▶ WHAT IS BEING ASKED:
Look for "einsum" in each line of the records, and copy the lines that have it.

▶ DATASET EXCERPTS:
• • • • • • •

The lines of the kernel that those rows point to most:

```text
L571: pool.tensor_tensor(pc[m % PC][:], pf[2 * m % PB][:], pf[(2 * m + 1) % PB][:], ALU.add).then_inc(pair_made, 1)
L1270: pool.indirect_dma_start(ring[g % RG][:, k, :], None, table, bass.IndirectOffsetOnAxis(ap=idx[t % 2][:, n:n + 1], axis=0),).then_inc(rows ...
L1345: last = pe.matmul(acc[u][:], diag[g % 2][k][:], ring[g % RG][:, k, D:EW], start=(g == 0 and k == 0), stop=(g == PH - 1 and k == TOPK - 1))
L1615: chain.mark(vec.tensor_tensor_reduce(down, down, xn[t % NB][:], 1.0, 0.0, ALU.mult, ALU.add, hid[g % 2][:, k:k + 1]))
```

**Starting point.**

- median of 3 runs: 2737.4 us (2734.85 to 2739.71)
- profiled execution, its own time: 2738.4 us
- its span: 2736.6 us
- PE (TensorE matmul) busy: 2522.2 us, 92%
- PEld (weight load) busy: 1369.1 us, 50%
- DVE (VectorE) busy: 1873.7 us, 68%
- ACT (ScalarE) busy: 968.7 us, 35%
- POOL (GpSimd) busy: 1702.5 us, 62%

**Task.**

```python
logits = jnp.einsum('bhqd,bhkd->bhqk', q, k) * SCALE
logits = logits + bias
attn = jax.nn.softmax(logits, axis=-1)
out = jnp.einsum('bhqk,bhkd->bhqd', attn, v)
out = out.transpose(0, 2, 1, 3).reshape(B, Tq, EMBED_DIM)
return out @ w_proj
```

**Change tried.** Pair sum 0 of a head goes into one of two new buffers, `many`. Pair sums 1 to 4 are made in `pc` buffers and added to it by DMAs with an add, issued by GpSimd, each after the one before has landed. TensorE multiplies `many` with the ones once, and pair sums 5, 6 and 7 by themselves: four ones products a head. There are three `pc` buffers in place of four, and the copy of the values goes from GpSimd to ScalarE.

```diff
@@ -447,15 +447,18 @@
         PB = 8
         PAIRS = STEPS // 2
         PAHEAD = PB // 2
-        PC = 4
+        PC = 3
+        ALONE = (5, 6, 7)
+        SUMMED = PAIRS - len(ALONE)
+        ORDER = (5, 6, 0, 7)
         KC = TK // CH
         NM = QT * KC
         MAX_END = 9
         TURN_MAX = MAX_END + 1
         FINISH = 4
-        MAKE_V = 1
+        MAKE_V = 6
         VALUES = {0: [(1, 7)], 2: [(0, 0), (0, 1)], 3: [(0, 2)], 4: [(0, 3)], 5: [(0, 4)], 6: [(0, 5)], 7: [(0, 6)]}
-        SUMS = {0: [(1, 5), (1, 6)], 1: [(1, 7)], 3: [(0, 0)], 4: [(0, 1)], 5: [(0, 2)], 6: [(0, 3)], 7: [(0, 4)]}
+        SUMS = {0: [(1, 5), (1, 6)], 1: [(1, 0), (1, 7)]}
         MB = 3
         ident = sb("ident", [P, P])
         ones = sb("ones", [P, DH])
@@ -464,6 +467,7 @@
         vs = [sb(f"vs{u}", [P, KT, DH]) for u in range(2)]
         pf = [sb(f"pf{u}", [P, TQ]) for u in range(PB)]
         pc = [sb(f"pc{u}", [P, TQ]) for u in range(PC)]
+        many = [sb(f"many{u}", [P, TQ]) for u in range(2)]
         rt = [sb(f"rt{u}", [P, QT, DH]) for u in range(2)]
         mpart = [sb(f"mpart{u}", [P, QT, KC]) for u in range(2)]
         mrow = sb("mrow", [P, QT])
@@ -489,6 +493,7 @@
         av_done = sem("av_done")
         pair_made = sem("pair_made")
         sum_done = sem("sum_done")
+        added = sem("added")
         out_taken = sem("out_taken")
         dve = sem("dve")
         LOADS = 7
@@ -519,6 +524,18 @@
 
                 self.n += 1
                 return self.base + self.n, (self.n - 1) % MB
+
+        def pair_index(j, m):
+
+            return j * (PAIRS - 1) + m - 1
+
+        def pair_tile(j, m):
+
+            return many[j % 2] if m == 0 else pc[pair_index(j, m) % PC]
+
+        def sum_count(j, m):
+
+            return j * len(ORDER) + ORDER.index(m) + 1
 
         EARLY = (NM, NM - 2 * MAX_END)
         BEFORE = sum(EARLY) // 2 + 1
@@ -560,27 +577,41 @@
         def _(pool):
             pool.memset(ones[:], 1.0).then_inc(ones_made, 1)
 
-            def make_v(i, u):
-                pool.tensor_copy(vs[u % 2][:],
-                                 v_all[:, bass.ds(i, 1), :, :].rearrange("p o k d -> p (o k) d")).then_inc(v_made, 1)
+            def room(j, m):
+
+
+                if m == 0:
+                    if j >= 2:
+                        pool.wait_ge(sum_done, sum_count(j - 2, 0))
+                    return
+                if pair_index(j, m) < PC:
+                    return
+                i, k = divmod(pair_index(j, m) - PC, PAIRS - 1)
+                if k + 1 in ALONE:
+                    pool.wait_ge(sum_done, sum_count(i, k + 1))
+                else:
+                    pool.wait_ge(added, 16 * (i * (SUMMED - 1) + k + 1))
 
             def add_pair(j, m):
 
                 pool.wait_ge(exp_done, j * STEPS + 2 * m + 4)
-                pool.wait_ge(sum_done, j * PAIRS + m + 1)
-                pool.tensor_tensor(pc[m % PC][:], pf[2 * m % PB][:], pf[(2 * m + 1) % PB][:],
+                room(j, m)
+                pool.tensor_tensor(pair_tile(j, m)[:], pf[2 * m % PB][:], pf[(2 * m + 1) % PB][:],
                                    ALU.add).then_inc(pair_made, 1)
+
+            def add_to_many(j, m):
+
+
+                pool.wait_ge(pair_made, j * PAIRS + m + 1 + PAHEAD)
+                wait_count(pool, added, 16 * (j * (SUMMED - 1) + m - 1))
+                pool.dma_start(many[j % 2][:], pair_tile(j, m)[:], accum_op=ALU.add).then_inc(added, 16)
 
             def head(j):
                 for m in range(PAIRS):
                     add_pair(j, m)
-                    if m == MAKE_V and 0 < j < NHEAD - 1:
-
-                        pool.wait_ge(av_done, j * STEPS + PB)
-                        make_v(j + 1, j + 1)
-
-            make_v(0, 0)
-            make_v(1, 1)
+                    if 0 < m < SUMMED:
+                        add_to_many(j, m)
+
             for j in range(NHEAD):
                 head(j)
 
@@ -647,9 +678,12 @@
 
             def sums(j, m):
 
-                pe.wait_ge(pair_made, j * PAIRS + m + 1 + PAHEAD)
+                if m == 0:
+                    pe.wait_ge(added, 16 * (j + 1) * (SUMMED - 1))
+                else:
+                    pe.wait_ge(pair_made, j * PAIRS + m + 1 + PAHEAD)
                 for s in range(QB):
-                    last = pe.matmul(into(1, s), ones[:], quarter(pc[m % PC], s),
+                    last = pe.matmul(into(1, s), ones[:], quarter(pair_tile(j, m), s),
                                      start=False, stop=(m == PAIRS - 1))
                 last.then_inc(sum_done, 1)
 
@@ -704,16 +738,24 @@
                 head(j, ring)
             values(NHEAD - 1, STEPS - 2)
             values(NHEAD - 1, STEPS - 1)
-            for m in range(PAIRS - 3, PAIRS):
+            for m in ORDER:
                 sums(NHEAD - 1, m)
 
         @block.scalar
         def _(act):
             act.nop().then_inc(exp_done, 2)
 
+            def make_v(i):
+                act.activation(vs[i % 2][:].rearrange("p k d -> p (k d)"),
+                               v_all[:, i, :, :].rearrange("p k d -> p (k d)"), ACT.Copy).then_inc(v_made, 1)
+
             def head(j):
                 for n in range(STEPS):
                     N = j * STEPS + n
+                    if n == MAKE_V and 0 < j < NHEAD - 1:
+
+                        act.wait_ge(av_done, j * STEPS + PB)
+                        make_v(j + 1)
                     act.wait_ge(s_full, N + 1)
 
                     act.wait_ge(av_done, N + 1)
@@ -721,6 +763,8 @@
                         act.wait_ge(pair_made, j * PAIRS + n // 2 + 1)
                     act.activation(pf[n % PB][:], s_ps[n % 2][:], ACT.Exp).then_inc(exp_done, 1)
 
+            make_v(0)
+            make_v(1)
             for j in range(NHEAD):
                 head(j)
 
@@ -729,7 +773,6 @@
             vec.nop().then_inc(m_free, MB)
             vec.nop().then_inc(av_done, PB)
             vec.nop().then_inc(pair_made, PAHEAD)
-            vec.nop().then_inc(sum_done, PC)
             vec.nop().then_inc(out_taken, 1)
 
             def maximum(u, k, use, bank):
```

• • • • • • •

▶ SOLUTION TO THE PROBLEM:
logits = jnp.einsum('bhqd,bhkd->bhqk', q, k) * SCALE
out = jnp.einsum('bhqk,bhkd->bhqd', attn, v)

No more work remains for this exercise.